A análise dos dados dos ensaios clínicos indica que as razões mais comuns para a descontinuação do medicamento estiveram relacionadas com efeitos secundários gastrointestinais. Especificamente, os doentes interromperam o tratamento com maior frequência devido a problemas como diarreia, náuseas e vómitos.


P: A lista de efeitos secundários nos documentos oficiais é exaustiva?

Os documentos oficiais incluem efeitos secundários recolhidos durante os ensaios clínicos e a experiência pós-comercialização. Os documentos regulamentares declaram que algumas reações da experiência pós-comercialização são relatadas voluntariamente e que a lista de efeitos documentados é extensa, mas pode não incluir todos os eventos possíveis.

Como Rovantin deve ser armazenado e descartado?

Como Armazenar e Eliminar o Rovantin?

Armazenamento Adequado:

Os comprimidos de Rovantin (Cefpodoxima) e o pó seco para suspensão oral devem ser conservados à temperatura ambiente, protegidos da humidade excessiva, do calor e da luz direta, devendo ser mantidos fora do alcance das crianças.

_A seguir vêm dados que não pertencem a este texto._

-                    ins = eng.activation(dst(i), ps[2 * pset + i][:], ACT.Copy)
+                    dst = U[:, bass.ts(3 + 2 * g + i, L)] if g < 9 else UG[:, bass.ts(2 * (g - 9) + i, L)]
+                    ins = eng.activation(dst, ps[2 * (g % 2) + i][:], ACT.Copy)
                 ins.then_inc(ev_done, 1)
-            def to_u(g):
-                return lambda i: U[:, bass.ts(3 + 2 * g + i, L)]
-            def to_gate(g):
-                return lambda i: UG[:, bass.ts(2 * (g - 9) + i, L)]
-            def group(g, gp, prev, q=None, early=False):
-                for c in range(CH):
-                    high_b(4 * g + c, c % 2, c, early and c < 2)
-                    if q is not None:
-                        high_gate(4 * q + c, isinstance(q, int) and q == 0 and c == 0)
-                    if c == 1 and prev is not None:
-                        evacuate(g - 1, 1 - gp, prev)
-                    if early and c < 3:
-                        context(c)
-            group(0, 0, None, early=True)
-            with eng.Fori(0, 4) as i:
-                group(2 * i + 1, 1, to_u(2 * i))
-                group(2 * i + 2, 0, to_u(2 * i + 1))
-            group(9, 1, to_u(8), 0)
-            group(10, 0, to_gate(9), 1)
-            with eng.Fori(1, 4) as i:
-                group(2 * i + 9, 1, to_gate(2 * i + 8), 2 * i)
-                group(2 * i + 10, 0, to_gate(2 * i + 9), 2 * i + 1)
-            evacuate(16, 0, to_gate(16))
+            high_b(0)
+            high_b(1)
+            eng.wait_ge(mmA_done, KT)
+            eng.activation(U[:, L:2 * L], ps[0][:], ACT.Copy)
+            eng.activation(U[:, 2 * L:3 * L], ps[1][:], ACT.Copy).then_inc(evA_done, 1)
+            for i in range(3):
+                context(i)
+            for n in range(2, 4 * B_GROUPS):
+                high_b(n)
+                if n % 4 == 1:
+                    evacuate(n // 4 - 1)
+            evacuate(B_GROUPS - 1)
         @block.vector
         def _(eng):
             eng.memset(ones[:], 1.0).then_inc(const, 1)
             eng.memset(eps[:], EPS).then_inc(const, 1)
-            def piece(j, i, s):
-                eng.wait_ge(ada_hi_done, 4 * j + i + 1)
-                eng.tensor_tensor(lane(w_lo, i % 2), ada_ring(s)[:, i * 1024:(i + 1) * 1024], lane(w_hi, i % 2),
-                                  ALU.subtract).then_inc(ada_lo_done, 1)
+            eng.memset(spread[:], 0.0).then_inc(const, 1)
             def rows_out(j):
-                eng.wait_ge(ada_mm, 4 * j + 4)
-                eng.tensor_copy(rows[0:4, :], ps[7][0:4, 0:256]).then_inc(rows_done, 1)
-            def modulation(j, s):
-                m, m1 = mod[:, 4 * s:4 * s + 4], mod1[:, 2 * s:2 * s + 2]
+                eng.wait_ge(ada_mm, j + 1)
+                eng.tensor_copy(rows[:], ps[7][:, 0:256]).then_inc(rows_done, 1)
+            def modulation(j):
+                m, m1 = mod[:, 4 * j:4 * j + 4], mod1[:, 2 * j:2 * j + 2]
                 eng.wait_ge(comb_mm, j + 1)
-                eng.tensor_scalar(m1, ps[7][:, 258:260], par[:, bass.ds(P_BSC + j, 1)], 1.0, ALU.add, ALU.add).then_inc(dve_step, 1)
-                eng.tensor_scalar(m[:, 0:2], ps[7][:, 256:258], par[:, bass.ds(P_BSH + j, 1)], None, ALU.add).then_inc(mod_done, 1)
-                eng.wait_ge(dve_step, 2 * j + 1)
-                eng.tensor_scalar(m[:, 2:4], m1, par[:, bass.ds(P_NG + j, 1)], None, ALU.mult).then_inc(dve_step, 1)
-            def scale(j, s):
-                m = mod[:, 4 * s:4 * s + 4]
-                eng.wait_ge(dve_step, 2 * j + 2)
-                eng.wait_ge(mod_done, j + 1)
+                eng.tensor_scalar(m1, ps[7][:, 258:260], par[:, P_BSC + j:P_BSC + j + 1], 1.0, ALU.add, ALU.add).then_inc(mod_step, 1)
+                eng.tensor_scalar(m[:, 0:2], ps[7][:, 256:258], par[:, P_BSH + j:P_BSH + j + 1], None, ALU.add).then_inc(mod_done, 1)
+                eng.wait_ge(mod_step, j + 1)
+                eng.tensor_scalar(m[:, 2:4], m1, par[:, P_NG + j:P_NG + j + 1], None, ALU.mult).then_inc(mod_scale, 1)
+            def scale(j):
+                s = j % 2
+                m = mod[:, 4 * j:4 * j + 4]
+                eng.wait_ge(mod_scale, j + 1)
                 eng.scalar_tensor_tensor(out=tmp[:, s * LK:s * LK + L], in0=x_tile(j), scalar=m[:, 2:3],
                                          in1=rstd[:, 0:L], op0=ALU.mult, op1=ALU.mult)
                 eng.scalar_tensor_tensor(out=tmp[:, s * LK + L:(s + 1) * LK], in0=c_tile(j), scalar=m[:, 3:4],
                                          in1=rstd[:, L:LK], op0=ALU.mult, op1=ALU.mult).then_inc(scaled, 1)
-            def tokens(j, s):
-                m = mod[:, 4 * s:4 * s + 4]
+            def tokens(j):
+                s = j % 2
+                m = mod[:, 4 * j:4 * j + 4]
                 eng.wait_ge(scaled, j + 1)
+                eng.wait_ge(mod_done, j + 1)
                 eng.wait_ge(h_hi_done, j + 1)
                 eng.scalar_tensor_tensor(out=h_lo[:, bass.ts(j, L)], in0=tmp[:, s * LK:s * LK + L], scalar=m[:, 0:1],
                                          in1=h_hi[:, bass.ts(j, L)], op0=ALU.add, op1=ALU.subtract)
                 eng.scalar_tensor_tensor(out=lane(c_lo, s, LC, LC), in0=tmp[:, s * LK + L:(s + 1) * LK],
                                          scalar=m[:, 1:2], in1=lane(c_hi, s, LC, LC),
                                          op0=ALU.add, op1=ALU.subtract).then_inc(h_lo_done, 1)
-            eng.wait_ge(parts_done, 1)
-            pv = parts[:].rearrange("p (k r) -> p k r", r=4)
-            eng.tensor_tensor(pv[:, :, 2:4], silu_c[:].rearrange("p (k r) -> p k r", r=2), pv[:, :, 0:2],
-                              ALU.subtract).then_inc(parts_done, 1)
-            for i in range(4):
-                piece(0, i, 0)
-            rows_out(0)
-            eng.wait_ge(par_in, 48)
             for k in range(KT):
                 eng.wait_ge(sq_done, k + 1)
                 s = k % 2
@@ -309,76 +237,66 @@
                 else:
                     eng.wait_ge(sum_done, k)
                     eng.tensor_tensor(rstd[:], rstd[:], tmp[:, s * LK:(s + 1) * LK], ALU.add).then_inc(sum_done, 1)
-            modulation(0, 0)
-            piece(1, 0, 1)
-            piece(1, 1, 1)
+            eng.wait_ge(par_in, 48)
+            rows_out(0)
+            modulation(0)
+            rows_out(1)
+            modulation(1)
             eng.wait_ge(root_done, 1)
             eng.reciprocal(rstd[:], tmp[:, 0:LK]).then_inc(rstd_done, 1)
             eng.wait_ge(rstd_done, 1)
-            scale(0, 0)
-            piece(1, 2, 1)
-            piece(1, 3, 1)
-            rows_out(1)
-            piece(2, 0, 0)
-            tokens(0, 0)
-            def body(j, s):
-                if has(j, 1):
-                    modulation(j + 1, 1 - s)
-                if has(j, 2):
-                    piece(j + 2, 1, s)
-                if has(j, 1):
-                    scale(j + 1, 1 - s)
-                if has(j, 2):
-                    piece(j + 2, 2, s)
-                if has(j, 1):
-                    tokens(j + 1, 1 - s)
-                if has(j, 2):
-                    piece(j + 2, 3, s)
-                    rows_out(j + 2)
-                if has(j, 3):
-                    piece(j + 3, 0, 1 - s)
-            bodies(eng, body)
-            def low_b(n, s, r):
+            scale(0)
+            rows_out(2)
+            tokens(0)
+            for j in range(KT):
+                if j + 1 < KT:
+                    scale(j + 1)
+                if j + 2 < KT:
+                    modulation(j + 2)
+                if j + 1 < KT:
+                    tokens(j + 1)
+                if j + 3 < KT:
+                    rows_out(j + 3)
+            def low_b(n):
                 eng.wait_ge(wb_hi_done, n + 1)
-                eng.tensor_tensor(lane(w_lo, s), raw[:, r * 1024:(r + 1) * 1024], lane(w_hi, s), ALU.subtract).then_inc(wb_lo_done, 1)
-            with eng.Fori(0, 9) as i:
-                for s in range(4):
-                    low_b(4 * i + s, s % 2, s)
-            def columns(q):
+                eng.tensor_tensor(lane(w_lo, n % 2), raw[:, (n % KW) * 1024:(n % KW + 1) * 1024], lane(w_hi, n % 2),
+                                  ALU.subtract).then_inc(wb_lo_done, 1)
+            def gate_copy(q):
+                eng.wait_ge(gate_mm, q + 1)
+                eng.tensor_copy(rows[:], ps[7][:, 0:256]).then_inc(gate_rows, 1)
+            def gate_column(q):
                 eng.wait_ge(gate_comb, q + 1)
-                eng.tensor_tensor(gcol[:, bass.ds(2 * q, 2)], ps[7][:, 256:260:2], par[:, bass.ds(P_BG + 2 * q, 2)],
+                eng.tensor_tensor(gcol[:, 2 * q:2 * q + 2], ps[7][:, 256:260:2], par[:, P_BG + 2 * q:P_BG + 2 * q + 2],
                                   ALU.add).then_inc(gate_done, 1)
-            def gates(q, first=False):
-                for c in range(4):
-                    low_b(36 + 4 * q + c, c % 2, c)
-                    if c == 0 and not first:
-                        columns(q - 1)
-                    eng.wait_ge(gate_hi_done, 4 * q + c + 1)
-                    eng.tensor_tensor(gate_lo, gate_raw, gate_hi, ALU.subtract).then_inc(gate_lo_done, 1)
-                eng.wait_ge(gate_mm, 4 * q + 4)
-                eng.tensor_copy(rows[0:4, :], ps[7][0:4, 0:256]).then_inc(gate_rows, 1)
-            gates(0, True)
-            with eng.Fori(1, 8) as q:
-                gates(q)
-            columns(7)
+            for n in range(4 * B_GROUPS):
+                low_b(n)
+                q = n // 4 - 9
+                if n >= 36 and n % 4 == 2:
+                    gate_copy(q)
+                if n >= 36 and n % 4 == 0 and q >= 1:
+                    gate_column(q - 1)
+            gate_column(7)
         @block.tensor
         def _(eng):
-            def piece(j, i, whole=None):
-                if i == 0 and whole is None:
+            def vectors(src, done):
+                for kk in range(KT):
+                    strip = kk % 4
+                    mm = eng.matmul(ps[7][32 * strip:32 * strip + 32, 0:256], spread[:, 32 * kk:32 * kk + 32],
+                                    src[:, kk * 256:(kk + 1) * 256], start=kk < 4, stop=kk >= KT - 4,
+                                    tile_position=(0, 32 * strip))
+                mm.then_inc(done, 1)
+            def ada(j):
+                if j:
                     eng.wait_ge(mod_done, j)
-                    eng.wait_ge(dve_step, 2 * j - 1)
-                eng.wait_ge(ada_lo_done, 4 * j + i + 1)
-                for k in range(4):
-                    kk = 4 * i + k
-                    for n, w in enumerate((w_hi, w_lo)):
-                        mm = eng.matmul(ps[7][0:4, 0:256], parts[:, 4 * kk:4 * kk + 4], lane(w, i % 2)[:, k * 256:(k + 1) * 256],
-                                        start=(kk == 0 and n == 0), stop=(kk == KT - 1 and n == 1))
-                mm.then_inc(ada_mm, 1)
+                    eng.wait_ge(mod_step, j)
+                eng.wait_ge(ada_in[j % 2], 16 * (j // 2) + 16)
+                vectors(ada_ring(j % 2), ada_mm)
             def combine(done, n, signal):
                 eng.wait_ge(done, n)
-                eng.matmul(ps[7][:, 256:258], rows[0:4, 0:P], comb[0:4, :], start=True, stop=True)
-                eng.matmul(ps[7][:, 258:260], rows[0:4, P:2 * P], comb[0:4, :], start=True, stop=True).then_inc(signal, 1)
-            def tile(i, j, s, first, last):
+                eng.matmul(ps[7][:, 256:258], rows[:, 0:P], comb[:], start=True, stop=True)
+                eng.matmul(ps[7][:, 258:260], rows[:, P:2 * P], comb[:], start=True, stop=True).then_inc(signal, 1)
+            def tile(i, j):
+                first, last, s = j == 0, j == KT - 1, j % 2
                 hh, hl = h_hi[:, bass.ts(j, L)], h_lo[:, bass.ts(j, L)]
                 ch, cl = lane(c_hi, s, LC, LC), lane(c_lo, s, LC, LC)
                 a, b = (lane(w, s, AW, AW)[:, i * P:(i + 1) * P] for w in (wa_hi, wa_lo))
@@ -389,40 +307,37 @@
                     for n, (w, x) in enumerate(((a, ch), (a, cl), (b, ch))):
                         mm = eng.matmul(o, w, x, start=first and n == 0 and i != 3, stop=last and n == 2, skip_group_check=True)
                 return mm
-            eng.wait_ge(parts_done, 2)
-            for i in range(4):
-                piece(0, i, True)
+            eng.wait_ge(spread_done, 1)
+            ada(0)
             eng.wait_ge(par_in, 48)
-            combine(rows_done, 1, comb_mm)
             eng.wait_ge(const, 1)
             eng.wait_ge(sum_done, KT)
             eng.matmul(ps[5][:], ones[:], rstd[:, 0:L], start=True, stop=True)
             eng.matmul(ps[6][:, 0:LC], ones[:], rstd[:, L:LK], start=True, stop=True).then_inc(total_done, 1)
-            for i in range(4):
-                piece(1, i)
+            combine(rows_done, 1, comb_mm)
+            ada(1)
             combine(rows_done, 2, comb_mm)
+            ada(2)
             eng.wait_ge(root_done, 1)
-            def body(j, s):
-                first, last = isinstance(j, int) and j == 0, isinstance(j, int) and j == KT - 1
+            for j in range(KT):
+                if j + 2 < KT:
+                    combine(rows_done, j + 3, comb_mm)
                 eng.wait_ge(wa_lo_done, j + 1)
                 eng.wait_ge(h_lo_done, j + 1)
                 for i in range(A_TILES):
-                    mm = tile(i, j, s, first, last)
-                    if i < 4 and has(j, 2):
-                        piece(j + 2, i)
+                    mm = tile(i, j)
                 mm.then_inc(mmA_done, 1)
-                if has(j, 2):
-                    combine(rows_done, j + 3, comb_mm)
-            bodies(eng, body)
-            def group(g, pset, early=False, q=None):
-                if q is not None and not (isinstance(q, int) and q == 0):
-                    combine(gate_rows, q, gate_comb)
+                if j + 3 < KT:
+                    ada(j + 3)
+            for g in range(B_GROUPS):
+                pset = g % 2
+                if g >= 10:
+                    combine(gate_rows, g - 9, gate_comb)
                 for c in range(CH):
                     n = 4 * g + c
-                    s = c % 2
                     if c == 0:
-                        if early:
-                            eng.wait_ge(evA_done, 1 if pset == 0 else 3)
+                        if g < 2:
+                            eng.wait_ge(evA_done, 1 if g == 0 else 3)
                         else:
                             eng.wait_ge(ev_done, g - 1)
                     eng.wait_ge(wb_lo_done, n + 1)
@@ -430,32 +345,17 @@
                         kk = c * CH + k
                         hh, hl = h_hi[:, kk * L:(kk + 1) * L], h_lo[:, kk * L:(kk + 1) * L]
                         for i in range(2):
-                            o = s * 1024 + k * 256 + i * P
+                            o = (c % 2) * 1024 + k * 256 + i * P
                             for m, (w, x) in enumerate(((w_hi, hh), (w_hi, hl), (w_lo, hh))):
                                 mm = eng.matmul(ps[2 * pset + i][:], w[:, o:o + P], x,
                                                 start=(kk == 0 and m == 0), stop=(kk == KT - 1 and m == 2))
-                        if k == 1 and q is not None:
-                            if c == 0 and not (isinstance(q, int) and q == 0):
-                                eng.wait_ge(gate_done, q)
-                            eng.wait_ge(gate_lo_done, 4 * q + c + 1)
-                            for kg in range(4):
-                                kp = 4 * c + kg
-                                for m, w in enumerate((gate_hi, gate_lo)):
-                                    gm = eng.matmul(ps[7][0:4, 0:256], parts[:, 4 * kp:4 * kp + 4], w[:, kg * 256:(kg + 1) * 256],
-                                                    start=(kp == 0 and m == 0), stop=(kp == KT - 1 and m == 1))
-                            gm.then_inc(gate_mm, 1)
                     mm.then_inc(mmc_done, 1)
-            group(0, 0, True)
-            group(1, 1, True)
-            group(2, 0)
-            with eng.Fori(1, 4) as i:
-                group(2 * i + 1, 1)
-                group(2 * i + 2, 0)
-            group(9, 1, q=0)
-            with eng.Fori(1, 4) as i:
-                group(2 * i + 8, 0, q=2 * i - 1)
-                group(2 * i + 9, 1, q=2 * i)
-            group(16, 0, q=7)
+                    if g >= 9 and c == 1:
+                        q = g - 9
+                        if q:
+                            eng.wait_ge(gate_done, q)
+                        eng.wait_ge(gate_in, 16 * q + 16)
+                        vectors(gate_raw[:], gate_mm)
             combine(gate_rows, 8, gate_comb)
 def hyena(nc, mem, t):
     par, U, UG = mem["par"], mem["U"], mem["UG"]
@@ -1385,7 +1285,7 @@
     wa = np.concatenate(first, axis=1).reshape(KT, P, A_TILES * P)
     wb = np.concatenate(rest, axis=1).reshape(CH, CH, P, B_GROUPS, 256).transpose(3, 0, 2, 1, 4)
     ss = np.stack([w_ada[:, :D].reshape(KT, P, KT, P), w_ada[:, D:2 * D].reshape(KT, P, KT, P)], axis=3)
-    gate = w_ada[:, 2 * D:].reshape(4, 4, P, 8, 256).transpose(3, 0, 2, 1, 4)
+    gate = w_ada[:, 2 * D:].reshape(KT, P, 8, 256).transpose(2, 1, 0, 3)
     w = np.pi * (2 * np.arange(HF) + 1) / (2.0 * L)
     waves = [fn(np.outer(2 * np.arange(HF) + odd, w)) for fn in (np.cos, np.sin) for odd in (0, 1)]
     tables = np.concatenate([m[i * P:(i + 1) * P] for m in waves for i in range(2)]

Forma Farmacêutica Condição de Conservação
Comprimidos / Pó Seco Conservar à temperatura ambiente, longe da humidade e do calor.
Suspensão Reconstituída Conservar no frigorífico. Rejeite qualquer porção não utilizada após 14 dias (ou conforme indicado pelo farmacêutico).

Diretrizes de Eliminação:

Não coloque este medicamento no lixo doméstico nem o verta no cano do lavatório ou na sanita, a menos que receba instruções específicas para o fazer. O Rovantin não utilizado ou fora do prazo de validade deve ser eliminado de acordo com um programa de recolha de medicamentos, se disponível na sua área. Consulte o seu farmacêutico ou a empresa local de gestão de resíduos para obter informações sobre práticas de eliminação seguras. A eliminação correta ajuda a evitar a contaminação ambiental e a ingestão acidental.

Atenção! Sempre consulte um médico ou farmacêutico antes de usar pílulas ou medicamentos.